There wasn't anything special about the bedroom except the hardwood floor.  When I saw it I suspected there were hardwood floors throughout the cottage.  I couldn't wait to pull up the carpet and find out.



Bathroom


Accessed from the bedroom, the bathroom was one of the smallest I've ever seen in a stick-built house; a 4' tub/shower combo, a tiny vanity, and a commode were crammed into the space.   


Will we have hardwood floors?



The day after closing I pulled up all the carpet.


My suspicion was confirmed -- hardwood floors.


Even in the kitchen under two layers of linoleum.



Let the demolition begin


Everything and the kitchen sink



The first room we gutted was the kitchen.


The walls were lath and plaster, typical for the home's age.


Bathroom demolition revealed dry rot and mold from shower and bathtub leaks, so most of the walls and flooring had to be removed and rebuilt. The tall crawl space proved very beneficial to our remodel, especially for the electricians and plumbers. We planned to enlarge the bathroom by taking space from a walk-in closet, its frame seen at the top of the photo. 


The only other room we gutted was the mudroom.


We eliminated  the basement stairwell to make room for a pantry and laundry area.  (Don't worry, we created another access to the water heater.)


Now comes the fun part


It took several days for the flooring contractor to refinish our hardwood floors, and we couldn't have been happier with his work. He was thrilled to discover the heart pine wood -- a hardwood that he said isn't common to the area -- and believed it was probably shipped in at the time the cottage was built.


Because the floor refinishing came first to accommodate the contractor's schedule and we still had the rest of the remodeling work to do in the cottage, we covered the finished floors with Ramboard, a product that protects the floor while allowing it to cure.  It took us four hours to roll out the Ramboard in three rooms and tape it down; well worth the effort when one considers how expensive it is to have floors refinished.

After the remodel

Mudroom


Removing the stairwell gave us room for a built-in pantry and stacked full-size washer and dryer. Dennis raised the ceiling at the entrance to accommodate a standard height entry door.


By moving the kitchen door over we made space for a closet opposite the washer/dryer. We created a new access to the basement -- where the water heater is located -- from inside the closet.  A door on the floor lifts up to reveal a ladder to the cellar.



We enlarged the windows and added a shelf for plants.  




A door to the bathroom from the mudroom was added.


Kitchen

View from the mudroom.
The knotty maple cabinets came from a friend's custom kitchen showroom.  He had dismantled a display and gave us a super deal.
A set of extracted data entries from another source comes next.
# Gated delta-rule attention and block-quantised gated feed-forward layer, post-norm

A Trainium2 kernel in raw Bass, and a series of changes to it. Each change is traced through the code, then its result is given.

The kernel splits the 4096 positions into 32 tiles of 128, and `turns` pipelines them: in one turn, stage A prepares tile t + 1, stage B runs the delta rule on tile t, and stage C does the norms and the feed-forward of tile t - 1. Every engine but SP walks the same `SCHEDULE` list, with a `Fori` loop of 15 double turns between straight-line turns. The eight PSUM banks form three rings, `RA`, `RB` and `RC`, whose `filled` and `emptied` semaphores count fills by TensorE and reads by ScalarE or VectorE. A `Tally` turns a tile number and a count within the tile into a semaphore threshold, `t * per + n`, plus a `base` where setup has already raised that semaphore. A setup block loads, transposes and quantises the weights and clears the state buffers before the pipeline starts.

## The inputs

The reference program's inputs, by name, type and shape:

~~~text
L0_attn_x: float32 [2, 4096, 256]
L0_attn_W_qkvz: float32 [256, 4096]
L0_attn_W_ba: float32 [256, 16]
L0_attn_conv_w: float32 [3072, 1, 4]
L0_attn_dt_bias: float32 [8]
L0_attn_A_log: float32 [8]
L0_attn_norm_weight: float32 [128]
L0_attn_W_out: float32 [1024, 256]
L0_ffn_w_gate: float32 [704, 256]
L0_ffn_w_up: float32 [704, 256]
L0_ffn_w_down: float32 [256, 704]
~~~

I handed him my kitchen design and he customized the cabinets to fit, including adapting the sink base to accommodate the stainless steel farm sink.
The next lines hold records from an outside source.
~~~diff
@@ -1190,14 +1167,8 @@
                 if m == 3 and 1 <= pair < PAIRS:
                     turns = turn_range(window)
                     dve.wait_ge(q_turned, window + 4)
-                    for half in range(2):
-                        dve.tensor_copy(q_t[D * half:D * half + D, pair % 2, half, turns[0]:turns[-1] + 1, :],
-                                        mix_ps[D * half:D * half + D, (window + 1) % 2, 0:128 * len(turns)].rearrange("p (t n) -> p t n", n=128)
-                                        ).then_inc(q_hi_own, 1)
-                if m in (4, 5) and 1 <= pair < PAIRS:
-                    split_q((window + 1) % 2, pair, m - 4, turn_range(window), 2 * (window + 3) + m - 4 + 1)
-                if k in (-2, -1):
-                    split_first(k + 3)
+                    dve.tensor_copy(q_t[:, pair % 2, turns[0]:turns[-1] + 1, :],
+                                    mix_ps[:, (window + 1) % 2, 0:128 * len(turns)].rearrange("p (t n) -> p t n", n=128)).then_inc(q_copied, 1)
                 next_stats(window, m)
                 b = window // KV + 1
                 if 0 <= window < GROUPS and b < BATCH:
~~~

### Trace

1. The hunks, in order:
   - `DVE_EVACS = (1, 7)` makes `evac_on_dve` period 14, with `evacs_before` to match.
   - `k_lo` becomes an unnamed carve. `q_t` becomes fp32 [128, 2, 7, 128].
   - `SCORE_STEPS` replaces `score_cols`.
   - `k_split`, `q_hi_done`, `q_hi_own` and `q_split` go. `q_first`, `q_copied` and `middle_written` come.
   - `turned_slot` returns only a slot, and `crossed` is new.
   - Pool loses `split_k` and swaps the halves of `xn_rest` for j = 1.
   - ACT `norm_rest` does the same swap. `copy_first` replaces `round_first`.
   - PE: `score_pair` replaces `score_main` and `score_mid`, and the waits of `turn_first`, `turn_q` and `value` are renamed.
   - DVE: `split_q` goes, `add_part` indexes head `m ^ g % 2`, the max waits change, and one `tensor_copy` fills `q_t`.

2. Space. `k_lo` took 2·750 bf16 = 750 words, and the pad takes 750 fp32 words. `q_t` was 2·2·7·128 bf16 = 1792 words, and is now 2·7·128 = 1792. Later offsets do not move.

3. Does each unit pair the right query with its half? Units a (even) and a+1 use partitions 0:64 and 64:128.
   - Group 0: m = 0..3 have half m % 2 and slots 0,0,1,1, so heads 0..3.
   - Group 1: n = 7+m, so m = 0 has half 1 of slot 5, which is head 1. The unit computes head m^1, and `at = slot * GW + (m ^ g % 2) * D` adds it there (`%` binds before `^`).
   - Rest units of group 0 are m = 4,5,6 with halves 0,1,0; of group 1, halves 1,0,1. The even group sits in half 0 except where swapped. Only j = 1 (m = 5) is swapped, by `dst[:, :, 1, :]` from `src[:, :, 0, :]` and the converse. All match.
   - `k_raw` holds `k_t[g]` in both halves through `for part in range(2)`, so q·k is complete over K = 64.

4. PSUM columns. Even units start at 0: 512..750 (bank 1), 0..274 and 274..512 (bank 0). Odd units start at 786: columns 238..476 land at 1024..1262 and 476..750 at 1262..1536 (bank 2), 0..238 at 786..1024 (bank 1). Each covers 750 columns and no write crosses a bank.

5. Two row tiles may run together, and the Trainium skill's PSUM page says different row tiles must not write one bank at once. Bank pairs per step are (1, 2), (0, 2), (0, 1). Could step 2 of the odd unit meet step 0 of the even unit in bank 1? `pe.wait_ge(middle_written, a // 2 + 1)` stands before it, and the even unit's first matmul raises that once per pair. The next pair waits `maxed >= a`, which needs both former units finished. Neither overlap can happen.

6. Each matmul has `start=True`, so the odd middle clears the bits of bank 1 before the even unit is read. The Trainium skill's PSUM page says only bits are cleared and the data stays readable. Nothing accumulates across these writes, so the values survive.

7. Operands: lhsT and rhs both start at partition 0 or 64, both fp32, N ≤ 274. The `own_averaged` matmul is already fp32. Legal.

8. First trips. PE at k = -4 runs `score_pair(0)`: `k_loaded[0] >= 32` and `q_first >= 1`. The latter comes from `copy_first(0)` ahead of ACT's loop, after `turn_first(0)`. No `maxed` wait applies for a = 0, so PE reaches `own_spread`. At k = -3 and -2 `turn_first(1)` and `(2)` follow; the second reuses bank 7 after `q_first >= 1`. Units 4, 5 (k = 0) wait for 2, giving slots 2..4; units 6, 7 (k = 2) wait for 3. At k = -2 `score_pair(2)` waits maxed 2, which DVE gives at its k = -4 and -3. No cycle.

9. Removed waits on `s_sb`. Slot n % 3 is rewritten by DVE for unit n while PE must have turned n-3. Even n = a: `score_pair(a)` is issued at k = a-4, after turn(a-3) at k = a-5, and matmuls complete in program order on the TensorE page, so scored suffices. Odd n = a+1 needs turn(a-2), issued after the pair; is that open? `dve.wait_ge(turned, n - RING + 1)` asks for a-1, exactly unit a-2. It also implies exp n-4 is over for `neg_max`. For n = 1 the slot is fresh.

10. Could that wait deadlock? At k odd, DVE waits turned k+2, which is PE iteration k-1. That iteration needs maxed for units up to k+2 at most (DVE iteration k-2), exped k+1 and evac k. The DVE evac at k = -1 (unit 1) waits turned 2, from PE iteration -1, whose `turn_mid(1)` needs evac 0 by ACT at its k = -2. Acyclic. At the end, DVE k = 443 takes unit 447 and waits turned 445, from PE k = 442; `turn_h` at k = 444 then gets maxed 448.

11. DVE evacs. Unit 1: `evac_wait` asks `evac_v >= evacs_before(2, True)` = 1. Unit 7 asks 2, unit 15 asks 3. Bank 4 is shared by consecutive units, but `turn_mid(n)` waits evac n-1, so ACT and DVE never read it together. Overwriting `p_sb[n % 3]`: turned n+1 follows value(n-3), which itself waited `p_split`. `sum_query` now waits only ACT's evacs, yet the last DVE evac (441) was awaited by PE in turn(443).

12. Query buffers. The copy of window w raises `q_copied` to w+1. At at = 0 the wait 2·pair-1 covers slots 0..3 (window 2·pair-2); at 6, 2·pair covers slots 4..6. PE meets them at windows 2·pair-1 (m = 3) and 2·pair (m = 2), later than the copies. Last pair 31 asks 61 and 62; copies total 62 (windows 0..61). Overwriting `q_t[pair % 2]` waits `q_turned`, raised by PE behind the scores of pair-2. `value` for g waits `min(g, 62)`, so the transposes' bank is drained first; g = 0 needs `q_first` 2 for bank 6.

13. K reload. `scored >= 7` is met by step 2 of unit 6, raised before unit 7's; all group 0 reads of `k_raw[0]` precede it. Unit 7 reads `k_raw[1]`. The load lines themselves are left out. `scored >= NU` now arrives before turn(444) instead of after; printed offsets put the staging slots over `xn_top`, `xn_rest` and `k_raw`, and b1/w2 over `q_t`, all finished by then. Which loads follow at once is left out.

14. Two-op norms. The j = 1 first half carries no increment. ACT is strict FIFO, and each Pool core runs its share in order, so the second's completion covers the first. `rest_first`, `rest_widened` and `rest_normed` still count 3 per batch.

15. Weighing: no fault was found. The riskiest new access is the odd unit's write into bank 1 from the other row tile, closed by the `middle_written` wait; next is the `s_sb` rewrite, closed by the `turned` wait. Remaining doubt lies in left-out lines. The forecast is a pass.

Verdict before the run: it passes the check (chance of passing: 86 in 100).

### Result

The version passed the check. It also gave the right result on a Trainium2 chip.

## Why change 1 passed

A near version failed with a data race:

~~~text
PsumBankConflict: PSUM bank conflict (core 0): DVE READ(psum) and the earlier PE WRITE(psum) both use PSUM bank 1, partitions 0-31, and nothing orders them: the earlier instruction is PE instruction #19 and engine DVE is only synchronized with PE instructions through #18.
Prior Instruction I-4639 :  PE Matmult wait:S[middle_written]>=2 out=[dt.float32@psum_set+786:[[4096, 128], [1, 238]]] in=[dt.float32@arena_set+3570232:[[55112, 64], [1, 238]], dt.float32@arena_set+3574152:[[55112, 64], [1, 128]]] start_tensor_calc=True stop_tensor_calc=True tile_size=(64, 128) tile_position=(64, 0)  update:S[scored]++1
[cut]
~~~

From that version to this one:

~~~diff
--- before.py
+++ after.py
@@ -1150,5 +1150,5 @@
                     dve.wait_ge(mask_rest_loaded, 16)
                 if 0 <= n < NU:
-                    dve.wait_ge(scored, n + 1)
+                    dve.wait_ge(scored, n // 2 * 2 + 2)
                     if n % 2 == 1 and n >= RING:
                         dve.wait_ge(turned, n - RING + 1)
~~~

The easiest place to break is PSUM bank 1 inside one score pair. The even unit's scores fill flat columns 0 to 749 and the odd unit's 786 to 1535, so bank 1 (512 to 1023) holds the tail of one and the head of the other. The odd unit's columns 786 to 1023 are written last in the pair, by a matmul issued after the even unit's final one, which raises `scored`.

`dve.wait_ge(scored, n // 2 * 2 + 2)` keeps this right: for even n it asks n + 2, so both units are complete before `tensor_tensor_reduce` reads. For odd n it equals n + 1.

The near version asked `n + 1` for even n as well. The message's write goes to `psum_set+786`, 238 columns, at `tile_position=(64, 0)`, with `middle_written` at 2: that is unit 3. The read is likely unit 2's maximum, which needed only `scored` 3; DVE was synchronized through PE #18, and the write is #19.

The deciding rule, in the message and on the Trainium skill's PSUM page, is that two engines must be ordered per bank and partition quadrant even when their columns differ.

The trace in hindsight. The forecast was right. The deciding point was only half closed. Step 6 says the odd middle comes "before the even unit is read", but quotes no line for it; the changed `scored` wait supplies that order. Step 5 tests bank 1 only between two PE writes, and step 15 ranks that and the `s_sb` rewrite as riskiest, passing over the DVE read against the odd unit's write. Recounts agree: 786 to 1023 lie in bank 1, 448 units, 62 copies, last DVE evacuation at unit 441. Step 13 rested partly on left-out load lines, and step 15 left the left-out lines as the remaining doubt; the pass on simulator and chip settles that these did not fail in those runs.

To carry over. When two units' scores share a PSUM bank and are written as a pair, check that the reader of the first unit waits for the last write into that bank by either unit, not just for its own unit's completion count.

He cut down a wall cabinet and added shelves for cookbooks, and wavy glass to the cabinet door for the vintage look I wanted.


To fill the gap between the OTR microwave and window, he built a pull-out spice rack.




We installed beadboard on the ceiling.  Dennis cut down one of the original interior doors to fit the attic access, and I painted it to match the beadboard.  The repurposed door was a fun way to remember the original cottage

View from the living room
The French door leads to the mudroom. We reused the range; all other appliances were purchased new as a package from one supplier. 




A friend made the wall cabinet for us.  Decorative baskets on the shelves double as storage.  The open shelved counter-height unit is a repurposed $40 cabinet we found at a local thrift shop.


Our cabinet guy added the countertop, which matched the rest of the Wilsonart laminate.  I replaced the drawer pulls shown here with cup pulls to match the other kitchen hardware, and Dennis made additional shelves for storage (not shown in this photo).



I found a pot rack on Craigslist for $15 and spray painted it black to cover the less than desirable gun metal gray.  

Living Room



This photo is from our real estate listing.  The console under the double windows is part of my staging.  



We actually used that area for dining.

I painted over the dark paneling with Valspar Wicker. Serendipitously, a friend had salvaged five gallons of the paint, leftover from a hotel renovation, and asked me if I wanted it for our remodel.  The color was perfect for the cottage, and I was able to cover all the walls and new ceilings in the living room, bath and mudroom at no cost for the paint.  



This portion of the living room received a dramatic transformation. Dennis moved the door and installed windows to match those in the rest of the cottage.


Before and After 


Bedroom



We left the paneling on three walls and I painted it.



The nightstand is repurposed from a 1940's vanity I found at a thrift store for $20. It was in rough shape and missing a mirror.


Not the actual vanity, but close.

Dennis cut off the drawer units and I painted them to match colors in our comforter. We set the little finished tables side by side in the space between the bed and the wall to create a nightstand the ideal size.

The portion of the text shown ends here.